Bangkok bomb kills two in another attack on anti-government protesters

Small explosion in Thai capital follows shooting that left a child dead and dozens wounded

A soldier walks behind a tuktuk, or mini-taxi, at the scene of an explosion littered with blood and small pairs of shoes at a main protest site in Bangkok, Feb. 23, 2014.
Wally Santana/AP

A bomb killed two people and wounded at least 22 others in a busy shopping district in Thailand's capital on Sunday, hours after a shooting attack on a crowd of anti-government protesters left a child dead and more than 30 wounded.

The bomb, planted in a tuktuk – a motorized mini-taxi iconic of Bangkok – exploded at one of the few large anti-government protest sites remaining, near Ratchaprasong intersection, leaving blood and sandals on the streets.

“A 40-year-old woman and a 12-year-old boy died and 22 people were injured,” the Erawan emergency center said on its website.

The explosion targeted a crowd near a stage used for rallies held by the anti-government People’s Democratic Reform Committee (PRDC), the Bangkok Post newspaper reported. Police said the main suspect in the attack had been arrested.

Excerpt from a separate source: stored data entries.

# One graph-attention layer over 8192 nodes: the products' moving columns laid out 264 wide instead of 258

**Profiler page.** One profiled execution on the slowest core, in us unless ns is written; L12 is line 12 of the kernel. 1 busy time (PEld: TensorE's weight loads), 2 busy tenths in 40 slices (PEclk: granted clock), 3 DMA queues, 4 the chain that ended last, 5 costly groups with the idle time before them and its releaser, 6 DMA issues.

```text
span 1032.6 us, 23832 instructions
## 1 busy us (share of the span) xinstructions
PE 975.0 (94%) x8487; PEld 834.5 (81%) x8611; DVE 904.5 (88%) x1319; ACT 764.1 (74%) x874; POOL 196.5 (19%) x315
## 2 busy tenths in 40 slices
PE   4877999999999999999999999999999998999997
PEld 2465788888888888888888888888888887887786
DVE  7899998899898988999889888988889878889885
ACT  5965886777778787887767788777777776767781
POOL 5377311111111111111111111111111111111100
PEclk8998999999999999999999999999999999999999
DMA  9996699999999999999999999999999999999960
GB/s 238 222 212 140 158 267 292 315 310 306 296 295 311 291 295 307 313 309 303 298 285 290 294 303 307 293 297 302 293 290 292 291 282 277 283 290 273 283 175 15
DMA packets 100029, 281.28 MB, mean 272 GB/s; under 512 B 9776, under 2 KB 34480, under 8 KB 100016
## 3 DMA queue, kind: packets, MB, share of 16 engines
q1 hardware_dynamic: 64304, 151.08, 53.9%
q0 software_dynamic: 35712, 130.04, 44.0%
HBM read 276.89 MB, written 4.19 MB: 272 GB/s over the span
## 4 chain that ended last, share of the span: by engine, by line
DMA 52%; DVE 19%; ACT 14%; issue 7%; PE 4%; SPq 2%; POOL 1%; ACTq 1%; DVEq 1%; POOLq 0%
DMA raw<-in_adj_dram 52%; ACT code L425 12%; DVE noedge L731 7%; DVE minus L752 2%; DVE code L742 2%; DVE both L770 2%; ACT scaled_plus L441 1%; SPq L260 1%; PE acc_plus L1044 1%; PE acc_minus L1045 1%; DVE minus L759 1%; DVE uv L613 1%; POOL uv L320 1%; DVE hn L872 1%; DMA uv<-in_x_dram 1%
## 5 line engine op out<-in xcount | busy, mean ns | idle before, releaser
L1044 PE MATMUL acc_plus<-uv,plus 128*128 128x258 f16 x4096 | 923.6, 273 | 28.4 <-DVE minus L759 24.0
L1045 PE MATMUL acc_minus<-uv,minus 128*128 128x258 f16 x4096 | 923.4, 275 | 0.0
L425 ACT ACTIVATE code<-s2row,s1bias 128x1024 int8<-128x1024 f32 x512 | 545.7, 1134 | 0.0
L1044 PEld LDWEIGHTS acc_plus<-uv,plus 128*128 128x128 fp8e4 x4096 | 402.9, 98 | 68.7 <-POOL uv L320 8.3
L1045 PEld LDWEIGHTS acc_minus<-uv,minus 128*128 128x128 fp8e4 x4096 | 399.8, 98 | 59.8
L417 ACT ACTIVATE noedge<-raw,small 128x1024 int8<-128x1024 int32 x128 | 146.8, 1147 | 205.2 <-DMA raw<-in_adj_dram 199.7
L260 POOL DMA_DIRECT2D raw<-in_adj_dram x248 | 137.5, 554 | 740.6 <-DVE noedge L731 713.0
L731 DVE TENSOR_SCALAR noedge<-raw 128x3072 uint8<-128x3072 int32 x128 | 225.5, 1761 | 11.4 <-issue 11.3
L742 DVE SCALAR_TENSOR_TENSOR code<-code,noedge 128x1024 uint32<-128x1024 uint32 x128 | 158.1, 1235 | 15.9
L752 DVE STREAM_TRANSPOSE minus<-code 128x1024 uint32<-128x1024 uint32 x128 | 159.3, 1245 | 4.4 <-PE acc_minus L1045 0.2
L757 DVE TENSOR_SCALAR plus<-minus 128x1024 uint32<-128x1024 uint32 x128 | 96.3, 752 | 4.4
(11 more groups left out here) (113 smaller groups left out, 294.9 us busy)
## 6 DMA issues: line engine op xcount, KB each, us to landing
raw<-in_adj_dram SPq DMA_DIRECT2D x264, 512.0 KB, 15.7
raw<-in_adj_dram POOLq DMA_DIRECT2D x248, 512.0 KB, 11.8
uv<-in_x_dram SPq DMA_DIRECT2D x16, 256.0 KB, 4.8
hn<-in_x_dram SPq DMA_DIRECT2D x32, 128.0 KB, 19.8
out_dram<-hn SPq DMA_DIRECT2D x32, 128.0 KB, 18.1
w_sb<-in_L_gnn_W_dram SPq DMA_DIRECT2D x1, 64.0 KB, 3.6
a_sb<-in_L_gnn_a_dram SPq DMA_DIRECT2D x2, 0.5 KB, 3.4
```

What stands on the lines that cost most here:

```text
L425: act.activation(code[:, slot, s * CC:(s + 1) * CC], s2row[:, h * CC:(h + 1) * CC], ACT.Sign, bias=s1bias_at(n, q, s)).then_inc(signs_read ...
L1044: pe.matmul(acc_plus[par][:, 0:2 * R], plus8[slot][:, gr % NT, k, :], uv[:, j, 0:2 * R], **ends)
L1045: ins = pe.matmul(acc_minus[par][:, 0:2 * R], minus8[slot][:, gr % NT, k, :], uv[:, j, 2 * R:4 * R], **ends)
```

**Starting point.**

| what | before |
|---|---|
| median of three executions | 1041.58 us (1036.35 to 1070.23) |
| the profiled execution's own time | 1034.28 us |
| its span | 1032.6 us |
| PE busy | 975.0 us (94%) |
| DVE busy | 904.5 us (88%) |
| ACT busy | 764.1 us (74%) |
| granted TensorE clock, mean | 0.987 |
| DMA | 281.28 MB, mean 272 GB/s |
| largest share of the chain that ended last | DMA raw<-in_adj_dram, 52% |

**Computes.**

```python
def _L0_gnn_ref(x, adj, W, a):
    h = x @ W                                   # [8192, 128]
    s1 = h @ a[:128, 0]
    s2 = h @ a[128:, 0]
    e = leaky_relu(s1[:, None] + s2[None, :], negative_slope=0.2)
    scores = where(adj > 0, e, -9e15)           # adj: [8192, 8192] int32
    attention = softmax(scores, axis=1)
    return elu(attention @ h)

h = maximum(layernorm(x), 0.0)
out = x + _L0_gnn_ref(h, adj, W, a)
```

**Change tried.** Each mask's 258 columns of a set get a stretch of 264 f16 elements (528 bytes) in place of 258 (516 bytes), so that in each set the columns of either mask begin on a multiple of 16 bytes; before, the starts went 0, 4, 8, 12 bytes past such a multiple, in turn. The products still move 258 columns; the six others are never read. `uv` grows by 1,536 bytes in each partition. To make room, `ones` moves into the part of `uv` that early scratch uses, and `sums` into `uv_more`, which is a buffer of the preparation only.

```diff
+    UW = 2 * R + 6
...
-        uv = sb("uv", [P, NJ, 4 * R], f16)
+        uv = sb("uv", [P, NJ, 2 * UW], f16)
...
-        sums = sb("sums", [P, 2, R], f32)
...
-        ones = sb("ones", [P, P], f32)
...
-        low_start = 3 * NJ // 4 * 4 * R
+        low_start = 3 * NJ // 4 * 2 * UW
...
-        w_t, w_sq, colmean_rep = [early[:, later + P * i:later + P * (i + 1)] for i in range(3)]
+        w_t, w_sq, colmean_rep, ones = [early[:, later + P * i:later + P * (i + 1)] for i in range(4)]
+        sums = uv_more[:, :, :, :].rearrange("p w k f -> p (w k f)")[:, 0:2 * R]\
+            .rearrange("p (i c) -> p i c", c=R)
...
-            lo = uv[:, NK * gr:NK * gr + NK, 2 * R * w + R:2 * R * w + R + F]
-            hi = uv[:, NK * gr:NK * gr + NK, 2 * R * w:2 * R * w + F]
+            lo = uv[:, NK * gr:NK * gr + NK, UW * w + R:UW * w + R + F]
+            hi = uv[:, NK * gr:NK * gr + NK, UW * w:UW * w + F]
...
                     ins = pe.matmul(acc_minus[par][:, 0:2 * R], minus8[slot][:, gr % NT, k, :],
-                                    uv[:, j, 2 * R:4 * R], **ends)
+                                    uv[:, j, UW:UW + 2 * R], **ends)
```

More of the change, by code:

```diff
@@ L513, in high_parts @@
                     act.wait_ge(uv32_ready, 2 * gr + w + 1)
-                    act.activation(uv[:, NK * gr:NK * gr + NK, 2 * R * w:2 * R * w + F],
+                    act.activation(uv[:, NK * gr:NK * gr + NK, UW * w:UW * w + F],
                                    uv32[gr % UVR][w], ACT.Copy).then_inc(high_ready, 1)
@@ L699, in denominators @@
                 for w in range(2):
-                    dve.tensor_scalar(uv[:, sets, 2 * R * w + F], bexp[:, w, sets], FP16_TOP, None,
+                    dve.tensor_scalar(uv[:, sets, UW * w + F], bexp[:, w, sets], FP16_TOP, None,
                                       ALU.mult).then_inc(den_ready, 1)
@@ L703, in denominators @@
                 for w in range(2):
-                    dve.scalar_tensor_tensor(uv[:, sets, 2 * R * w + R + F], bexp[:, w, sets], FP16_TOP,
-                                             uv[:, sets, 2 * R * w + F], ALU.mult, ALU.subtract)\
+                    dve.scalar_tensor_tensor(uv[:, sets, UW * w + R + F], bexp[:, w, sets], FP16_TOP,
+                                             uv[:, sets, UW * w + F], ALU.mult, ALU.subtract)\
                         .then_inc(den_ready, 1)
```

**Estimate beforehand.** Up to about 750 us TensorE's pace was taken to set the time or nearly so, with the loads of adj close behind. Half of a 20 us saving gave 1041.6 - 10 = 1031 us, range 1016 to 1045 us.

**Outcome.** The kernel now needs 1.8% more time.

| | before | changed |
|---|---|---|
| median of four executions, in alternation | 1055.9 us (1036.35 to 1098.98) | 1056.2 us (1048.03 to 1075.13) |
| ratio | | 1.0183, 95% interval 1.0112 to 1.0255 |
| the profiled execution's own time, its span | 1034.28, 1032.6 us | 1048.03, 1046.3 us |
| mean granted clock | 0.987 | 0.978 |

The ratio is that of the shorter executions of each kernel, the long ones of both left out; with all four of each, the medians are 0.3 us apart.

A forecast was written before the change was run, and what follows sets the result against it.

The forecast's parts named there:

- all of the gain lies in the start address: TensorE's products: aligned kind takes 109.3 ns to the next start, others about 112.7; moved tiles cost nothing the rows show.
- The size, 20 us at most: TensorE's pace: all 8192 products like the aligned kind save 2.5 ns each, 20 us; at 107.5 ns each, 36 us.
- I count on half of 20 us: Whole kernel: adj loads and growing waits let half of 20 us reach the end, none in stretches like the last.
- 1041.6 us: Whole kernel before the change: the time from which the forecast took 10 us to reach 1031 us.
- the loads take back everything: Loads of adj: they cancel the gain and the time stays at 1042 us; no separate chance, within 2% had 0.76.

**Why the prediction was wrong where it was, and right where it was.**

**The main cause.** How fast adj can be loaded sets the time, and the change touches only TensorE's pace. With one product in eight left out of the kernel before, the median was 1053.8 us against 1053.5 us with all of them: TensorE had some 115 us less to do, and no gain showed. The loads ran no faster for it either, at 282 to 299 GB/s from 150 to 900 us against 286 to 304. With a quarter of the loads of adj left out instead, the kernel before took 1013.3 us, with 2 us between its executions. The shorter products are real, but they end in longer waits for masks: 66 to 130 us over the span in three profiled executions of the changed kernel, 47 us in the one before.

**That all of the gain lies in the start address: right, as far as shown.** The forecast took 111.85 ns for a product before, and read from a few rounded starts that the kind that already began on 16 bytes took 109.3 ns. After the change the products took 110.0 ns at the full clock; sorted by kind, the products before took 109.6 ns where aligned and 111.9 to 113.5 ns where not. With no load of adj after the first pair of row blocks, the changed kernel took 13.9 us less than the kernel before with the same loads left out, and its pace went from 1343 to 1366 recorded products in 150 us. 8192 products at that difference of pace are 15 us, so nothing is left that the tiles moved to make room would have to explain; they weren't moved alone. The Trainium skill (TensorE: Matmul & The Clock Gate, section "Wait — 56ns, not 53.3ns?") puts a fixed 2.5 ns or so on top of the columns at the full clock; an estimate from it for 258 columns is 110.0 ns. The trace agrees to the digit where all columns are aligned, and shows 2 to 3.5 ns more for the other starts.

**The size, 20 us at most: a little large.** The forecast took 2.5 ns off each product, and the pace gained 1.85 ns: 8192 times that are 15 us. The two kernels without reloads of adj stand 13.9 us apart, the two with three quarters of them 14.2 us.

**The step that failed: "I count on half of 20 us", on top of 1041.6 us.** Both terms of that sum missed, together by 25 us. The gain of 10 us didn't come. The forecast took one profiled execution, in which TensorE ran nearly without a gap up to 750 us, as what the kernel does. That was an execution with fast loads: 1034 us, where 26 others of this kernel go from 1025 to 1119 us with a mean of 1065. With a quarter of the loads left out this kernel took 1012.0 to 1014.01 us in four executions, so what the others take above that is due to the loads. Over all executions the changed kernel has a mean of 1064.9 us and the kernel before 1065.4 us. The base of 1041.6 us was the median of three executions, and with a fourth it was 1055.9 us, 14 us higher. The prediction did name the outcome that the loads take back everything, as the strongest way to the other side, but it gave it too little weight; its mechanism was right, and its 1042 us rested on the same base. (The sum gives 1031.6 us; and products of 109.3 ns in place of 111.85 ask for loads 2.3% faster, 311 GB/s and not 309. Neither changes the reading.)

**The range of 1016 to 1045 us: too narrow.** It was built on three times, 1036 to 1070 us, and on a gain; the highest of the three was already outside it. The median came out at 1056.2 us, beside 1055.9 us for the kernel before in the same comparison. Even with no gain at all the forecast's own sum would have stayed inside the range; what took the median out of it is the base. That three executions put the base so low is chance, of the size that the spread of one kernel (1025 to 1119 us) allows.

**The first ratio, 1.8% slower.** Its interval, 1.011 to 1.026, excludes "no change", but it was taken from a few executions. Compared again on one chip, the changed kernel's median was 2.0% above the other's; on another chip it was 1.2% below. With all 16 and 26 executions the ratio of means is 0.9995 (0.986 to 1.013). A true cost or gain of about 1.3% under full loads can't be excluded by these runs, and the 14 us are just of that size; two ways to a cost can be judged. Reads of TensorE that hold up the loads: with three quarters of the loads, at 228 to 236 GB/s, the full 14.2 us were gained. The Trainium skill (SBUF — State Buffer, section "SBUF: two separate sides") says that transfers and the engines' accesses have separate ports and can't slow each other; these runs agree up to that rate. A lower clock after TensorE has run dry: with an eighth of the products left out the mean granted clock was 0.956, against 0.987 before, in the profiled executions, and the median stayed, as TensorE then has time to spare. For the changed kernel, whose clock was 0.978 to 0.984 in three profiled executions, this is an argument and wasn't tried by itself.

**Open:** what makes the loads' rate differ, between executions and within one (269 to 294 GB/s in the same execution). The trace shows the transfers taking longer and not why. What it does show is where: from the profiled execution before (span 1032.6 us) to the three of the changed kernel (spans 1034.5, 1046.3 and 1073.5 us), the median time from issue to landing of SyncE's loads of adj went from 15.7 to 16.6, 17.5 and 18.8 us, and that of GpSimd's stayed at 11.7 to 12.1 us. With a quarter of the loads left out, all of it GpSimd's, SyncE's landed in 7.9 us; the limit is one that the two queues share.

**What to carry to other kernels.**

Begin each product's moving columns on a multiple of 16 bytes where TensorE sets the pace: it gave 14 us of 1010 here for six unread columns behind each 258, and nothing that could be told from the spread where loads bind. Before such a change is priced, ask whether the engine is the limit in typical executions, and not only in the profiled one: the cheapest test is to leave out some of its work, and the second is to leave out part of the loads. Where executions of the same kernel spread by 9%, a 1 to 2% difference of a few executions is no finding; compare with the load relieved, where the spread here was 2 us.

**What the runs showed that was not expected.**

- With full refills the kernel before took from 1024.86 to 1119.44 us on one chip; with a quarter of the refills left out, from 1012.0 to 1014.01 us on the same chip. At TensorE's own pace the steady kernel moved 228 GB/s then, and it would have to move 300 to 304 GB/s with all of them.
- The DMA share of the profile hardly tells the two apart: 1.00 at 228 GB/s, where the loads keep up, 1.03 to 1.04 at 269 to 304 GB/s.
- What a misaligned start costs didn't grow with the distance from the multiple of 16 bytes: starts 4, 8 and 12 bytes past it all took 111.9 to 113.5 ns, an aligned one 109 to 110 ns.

Leaders of the pro-government United Front for Democracy against Dictatorship (UDD) – or “Red Shirts” – had earlier vowed to "deal with" anti-government leader Suthep Thaugsuban, setting the scene for further confrontations between pro- and anti-government groups.

The UDD said their four main targets will be the PDRC, led by Suthep; the “fraudulent independent agencies of the aristocratic elite;” the judicial system, and the potential use of the armed forces for a coup, local media reported.

“We will continue to fight … so that our long struggle will not be in vain. We have been fighting for eight years in a democratic movement. Today, we can’t afford to yield to hooliganism,” UDD chair Tida Tawornseth said. “We will fight until victory.”

The Bangkok blast followed a separate attack on another anti-government protest rally east of the capital on Saturday night. Assailants threw explosive devices and fired automatic weapons in the Khao Saming district of Trat province, killing a 5-year-old girl and wounding 41 other people. Khao Saming is 186 miles east of Bangkok.

PDRC spokesman Akanat Promphan said: “This attack was carried out by people who disagree with the PDRC in what was clearly a well-organized strike using M16s and grenades.” There were about 2,000 people in the crowd when the attack took place.

While protesters have repeatedly failed in their attempts to force Prime Minister Yingluck Shinawatra out of power, they have blocked her from working at her normal offices and have sent roving mobs after her, making it difficult for her and cabinet colleagues to make public appearances.

Anti-government demonstrators also have succeeded in delaying completion of an early election called by Yingluck, undermining efforts to restore political stability.

The recent unrest is  the latest chapter in a political conflict that has gripped Thailand for eight years and broadly pits Bangkok's middle class and elite, and their followers in the south of the country, against rural backers of Yingluck and her brother, who have strong support in the largely rural northern and northeastern Thailand.

A total of 17 people have been killed and nearly 800 wounded since the latest round of protests hit Thailand in November last year, Health Department Chief Suphan Srithammarak said Sunday. The vast majority of the injuries took place in Bangkok, followed by Trat, Pathum Thani, and Rayong.

Anti-government protesters have blocked main Bangkok intersections for weeks with tents, tires and sandbags, seeking to unseat Yingluck and halt the influence of her billionaire brother, Thaksin Shinawatra, an ousted former premier regarded by many as the real power behind the government.

The protests are the biggest since deadly political unrest in 2010, when Thaksin's “Red Shirt” supporters paralyzed Bangkok in an attempt to remove a government led by the Democrat Party, now the opposition. More than 90 people were killed and 2,000 wounded when Suthep, at the time a deputy prime minister, sent in troops.

Presenting a further headache for Yingluck, Thailand's anti-corruption body filed charges against her last week over a rice subsidy program that has left hundreds of farmers – who have traditionally been her backers – unpaid. Yingluck is due to hear the charges on Thursday.